- Task prompt -
Reproduce the data below line by line, from its first line to the line with "xn = [lend(TB", both included, and nothing past that point.

** Supplied data follows **

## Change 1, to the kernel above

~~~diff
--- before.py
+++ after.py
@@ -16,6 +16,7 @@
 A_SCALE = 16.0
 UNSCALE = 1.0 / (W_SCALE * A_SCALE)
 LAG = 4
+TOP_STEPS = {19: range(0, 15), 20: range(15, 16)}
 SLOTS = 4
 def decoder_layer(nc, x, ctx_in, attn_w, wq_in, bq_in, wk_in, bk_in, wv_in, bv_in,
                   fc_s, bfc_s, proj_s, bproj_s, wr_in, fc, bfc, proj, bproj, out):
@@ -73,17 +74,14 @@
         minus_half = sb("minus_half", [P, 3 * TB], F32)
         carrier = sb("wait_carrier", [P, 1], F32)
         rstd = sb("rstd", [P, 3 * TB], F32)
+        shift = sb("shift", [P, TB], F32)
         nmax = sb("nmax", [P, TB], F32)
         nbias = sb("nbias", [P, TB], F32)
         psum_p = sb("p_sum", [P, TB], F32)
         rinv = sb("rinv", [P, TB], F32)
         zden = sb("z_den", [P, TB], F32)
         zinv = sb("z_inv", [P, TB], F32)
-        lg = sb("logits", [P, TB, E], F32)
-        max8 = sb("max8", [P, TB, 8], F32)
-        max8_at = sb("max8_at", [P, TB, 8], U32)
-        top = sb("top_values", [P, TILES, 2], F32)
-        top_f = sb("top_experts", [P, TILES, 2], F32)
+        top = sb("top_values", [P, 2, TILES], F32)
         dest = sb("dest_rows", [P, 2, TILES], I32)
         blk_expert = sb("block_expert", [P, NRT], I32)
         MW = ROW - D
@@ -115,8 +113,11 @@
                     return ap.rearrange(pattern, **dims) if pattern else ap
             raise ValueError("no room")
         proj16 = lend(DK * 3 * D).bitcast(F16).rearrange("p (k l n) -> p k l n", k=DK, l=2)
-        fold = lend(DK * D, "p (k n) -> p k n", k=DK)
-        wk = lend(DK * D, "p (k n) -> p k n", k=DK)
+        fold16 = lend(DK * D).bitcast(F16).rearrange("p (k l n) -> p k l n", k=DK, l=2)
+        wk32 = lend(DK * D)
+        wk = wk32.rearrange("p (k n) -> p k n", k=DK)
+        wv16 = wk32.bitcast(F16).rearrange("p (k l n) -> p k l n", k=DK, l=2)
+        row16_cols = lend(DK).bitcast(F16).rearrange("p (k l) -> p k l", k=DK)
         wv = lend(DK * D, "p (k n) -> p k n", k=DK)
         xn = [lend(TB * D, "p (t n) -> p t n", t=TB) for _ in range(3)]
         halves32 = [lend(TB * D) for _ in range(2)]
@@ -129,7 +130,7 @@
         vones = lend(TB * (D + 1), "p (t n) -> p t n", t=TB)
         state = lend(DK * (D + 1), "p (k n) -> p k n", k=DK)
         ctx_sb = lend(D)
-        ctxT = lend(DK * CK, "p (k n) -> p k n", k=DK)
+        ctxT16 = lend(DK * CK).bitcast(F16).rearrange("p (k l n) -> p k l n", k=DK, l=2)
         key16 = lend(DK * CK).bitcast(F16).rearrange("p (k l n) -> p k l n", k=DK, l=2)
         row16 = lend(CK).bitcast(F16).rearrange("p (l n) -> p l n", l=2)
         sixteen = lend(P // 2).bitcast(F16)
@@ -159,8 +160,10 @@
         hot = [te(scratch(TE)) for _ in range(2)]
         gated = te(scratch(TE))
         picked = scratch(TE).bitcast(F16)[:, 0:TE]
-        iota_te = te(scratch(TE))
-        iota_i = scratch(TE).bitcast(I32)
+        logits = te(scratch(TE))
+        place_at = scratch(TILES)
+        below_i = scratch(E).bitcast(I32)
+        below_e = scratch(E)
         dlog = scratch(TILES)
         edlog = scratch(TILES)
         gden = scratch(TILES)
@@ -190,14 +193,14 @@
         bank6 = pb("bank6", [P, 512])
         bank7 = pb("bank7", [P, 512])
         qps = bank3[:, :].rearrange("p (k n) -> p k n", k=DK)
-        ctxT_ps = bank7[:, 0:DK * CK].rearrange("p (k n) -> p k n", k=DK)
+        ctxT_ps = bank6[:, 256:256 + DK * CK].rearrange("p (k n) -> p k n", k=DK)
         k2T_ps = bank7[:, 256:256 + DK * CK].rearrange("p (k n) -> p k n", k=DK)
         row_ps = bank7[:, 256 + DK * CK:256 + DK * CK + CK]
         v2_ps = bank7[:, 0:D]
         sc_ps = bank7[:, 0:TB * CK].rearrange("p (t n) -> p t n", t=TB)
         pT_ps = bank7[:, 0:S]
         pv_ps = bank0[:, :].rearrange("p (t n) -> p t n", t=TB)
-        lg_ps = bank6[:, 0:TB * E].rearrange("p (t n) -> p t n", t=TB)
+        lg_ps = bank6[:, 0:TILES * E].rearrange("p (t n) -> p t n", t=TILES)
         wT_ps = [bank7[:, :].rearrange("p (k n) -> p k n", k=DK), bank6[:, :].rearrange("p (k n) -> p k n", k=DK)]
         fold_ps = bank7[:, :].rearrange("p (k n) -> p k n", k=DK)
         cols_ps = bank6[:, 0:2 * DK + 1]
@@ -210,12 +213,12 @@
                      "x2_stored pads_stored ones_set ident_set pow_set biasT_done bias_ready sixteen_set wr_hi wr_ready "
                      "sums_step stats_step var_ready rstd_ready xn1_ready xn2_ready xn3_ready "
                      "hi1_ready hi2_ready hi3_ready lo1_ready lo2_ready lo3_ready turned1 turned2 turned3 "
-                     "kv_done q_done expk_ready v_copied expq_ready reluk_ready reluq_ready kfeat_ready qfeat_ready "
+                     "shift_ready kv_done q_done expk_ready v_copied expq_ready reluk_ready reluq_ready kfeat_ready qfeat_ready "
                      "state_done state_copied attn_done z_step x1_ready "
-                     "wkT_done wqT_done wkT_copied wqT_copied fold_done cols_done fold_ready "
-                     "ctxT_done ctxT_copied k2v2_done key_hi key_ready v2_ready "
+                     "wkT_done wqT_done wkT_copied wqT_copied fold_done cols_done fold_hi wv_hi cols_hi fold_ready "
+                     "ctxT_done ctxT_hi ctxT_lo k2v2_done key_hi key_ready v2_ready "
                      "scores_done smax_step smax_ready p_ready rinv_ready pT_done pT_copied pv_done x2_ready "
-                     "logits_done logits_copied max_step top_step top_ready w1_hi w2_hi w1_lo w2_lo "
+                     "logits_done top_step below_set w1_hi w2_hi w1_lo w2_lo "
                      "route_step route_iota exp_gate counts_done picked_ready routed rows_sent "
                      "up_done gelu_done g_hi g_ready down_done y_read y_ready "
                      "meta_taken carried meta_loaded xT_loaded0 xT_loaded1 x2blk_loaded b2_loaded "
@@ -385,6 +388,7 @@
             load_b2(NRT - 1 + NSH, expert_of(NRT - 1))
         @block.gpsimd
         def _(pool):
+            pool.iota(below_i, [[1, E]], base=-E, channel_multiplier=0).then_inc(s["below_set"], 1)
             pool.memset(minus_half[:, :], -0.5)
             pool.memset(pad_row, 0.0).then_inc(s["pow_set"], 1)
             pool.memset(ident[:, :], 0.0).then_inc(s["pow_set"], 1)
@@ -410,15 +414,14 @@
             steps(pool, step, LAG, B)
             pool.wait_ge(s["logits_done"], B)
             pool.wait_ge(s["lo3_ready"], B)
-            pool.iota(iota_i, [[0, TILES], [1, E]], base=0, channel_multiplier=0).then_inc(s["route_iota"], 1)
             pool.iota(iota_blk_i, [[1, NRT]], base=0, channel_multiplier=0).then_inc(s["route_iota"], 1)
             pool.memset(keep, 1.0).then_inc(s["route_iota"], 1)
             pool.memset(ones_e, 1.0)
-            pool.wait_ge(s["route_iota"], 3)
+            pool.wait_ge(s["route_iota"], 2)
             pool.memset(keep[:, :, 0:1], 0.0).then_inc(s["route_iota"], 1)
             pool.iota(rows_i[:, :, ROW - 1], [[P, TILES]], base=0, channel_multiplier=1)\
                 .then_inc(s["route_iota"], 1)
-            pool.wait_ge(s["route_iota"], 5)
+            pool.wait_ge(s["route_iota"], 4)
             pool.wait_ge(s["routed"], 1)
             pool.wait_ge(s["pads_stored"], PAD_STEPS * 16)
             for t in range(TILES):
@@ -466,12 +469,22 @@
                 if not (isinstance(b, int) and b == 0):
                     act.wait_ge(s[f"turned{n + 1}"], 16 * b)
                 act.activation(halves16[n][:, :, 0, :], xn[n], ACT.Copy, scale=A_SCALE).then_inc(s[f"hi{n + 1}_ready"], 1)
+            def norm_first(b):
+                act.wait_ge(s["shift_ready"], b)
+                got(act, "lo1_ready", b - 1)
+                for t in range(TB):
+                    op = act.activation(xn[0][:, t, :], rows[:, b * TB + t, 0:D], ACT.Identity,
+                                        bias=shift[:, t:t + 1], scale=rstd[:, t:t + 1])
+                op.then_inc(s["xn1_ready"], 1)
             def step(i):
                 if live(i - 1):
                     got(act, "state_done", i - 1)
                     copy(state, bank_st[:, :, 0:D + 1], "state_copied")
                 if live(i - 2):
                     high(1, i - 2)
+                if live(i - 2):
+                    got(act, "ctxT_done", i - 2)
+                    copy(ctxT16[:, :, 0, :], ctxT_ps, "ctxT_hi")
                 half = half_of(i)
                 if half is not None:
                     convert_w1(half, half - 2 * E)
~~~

** End of Supplied data **

- Task answer -
## Change 1, to the kernel above

~~~diff
--- before.py
+++ after.py
@@ -16,6 +16,7 @@
 A_SCALE = 16.0
 UNSCALE = 1.0 / (W_SCALE * A_SCALE)
 LAG = 4
+TOP_STEPS = {19: range(0, 15), 20: range(15, 16)}
 SLOTS = 4
 def decoder_layer(nc, x, ctx_in, attn_w, wq_in, bq_in, wk_in, bk_in, wv_in, bv_in,
                   fc_s, bfc_s, proj_s, bproj_s, wr_in, fc, bfc, proj, bproj, out):
@@ -73,17 +74,14 @@
         minus_half = sb("minus_half", [P, 3 * TB], F32)
         carrier = sb("wait_carrier", [P, 1], F32)
         rstd = sb("rstd", [P, 3 * TB], F32)
+        shift = sb("shift", [P, TB], F32)
         nmax = sb("nmax", [P, TB], F32)
         nbias = sb("nbias", [P, TB], F32)
         psum_p = sb("p_sum", [P, TB], F32)
         rinv = sb("rinv", [P, TB], F32)
         zden = sb("z_den", [P, TB], F32)
         zinv = sb("z_inv", [P, TB], F32)
-        lg = sb("logits", [P, TB, E], F32)
-        max8 = sb("max8", [P, TB, 8], F32)
-        max8_at = sb("max8_at", [P, TB, 8], U32)
-        top = sb("top_values", [P, TILES, 2], F32)
-        top_f = sb("top_experts", [P, TILES, 2], F32)
+        top = sb("top_values", [P, 2, TILES], F32)
         dest = sb("dest_rows", [P, 2, TILES], I32)
         blk_expert = sb("block_expert", [P, NRT], I32)
         MW = ROW - D
@@ -115,8 +113,11 @@
                     return ap.rearrange(pattern, **dims) if pattern else ap
             raise ValueError("no room")
         proj16 = lend(DK * 3 * D).bitcast(F16).rearrange("p (k l n) -> p k l n", k=DK, l=2)
-        fold = lend(DK * D, "p (k n) -> p k n", k=DK)
-        wk = lend(DK * D, "p (k n) -> p k n", k=DK)
+        fold16 = lend(DK * D).bitcast(F16).rearrange("p (k l n) -> p k l n", k=DK, l=2)
+        wk32 = lend(DK * D)
+        wk = wk32.rearrange("p (k n) -> p k n", k=DK)
+        wv16 = wk32.bitcast(F16).rearrange("p (k l n) -> p k l n", k=DK, l=2)
+        row16_cols = lend(DK).bitcast(F16).rearrange("p (k l) -> p k l", k=DK)
         wv = lend(DK * D, "p (k n) -> p k n", k=DK)
         xn = [lend(TB * D, "p (t n) -> p t n", t=TB) for _ in range(3)]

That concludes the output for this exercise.